We have met the enemy and he is us.” Walt Kelly, Pogo comics

I have been writing about resistance to toxic chemicals. And though I have plenty of posts on other stuff, I have shied away from cancer, even though one of the biggest problems with treating cancer is resistance. Yet it is difficult to write about. Why more so than antibiotic resistance, or deadly viruses, I am not sure. Maybe because rationally or irrationally there is such fear of the cancer that it is unnerving to write about. Or maybe because it is a heavy topic that resonates with far too many people. But cancer is natural. The cancerous cell is the renegade cell that has become free from life’s rules of order. It is rapid evolution at its best and worst.  Its origins are as old if not older than the first “true animals” and it is, by most accounts, a greater threat to the human population today than at any other point in our modern history.
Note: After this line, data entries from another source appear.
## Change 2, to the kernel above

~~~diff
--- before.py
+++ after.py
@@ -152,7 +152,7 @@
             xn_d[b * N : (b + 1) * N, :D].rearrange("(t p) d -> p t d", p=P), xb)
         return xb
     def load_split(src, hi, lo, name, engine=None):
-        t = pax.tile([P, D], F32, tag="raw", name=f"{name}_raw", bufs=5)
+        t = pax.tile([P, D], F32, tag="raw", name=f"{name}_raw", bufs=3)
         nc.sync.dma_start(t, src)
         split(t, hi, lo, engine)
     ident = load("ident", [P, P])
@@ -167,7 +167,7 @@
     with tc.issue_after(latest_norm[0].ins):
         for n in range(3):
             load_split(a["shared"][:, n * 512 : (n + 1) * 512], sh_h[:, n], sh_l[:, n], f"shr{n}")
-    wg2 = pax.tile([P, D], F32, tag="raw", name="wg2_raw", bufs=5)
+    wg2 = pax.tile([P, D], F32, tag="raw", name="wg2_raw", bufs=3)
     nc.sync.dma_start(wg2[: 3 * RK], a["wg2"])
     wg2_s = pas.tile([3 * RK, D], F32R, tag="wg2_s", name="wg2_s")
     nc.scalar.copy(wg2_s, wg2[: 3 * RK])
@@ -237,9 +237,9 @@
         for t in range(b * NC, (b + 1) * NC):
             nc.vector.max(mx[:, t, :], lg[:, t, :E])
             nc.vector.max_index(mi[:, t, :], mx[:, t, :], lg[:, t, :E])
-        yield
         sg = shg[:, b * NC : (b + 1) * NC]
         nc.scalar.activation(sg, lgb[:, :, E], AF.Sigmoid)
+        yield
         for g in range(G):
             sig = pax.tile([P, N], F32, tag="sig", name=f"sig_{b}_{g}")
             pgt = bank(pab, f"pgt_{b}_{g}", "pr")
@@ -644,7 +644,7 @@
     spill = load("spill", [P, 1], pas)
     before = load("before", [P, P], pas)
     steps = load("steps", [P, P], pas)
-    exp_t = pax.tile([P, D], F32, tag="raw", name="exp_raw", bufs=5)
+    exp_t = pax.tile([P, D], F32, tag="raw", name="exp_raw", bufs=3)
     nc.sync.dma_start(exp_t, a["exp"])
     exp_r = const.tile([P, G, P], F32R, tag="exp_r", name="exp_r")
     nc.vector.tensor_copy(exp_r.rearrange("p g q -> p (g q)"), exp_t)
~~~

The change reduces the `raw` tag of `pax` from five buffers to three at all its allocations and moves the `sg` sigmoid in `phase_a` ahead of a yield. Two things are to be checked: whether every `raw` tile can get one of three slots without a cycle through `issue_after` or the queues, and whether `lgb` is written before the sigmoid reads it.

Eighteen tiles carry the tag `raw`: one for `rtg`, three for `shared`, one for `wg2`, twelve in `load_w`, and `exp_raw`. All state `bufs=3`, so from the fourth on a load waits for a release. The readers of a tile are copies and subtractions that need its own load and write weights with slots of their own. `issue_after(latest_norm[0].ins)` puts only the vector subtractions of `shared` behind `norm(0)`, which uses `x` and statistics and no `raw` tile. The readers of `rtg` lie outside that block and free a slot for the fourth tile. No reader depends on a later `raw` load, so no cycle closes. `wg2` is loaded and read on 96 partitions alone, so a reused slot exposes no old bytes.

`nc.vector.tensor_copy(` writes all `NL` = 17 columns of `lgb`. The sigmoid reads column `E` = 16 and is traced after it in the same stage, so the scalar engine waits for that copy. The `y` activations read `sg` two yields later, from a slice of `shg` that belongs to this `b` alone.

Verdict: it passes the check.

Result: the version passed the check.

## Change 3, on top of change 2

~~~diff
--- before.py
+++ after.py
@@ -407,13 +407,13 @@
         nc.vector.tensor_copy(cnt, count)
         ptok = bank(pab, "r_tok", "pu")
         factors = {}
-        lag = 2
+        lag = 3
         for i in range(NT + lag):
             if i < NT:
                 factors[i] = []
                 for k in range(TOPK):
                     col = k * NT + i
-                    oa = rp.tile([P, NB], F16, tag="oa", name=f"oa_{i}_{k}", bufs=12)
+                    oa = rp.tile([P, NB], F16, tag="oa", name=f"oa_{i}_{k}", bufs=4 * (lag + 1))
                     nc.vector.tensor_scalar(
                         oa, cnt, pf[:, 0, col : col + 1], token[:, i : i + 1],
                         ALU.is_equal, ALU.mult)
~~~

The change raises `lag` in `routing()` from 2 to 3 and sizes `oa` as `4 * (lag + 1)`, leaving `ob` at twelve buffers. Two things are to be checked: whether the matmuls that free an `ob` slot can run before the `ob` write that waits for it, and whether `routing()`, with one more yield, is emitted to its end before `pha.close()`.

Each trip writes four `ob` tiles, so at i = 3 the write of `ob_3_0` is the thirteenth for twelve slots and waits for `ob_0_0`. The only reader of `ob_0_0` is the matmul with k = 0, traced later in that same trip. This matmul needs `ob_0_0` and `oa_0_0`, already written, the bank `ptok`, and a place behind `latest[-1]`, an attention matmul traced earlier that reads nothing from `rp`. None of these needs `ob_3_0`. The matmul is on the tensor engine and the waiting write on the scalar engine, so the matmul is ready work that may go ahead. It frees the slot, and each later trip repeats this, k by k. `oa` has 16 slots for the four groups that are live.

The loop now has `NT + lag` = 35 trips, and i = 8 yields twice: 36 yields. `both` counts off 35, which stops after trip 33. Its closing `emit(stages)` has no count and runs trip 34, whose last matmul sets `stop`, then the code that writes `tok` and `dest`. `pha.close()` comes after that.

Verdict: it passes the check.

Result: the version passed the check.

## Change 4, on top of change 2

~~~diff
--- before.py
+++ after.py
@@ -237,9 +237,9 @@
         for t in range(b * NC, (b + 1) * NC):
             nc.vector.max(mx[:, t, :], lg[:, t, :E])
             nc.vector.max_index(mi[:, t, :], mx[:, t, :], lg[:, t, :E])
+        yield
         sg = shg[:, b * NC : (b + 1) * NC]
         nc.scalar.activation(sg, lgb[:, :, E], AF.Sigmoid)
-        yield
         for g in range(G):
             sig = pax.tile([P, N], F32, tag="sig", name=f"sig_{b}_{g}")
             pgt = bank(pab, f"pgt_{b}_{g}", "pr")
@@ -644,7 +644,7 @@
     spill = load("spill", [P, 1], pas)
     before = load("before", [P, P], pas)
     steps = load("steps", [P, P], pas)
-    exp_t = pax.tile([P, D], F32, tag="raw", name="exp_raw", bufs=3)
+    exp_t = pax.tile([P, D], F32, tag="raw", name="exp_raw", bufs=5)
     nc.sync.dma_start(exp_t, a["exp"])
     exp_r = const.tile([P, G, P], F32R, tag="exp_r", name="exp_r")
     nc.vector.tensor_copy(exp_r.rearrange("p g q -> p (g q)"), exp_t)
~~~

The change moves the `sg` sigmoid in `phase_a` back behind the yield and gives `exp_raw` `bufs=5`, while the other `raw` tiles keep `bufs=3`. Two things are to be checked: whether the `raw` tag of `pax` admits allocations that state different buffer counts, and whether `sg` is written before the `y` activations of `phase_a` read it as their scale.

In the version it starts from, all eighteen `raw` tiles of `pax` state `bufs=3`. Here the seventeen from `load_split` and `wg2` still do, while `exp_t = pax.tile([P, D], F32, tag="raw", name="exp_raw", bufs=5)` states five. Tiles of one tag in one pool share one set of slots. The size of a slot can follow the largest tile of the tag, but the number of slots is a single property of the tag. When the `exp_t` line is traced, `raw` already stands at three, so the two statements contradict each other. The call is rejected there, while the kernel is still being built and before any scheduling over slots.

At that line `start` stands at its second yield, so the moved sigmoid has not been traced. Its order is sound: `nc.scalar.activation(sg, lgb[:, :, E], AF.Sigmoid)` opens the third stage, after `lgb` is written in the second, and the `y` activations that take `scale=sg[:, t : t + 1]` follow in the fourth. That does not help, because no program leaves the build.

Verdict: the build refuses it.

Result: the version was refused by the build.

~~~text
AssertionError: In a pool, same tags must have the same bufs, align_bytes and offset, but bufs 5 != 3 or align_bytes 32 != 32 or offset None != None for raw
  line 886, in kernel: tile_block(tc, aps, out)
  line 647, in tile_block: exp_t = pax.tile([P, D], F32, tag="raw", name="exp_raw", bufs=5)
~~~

At its most basic, cancer is a disease of multicellular life.  Whatever the driving force leading to multicellular life, whether population genetics, energetics, oxygen toxicity, or some combination of all of the above, the increased complexity of the gene and cellular architecture allowed for new features laying the groundwork for a new kind of social organization, a society of cells. My body is a highly functional social network. An improved facility for cell-to-cell communication and coordination, adherence between cells and, counter-intuitively the capacity for a cell to die on “command” all are important components of the multicellular toolkit; tools which may have allowed single eukaryotes to build multicellular homes for themselves.  And which also laid the groundwork for the inevitability of the cancerous cell. As with any social organization there are collaborators, independents, and renegades.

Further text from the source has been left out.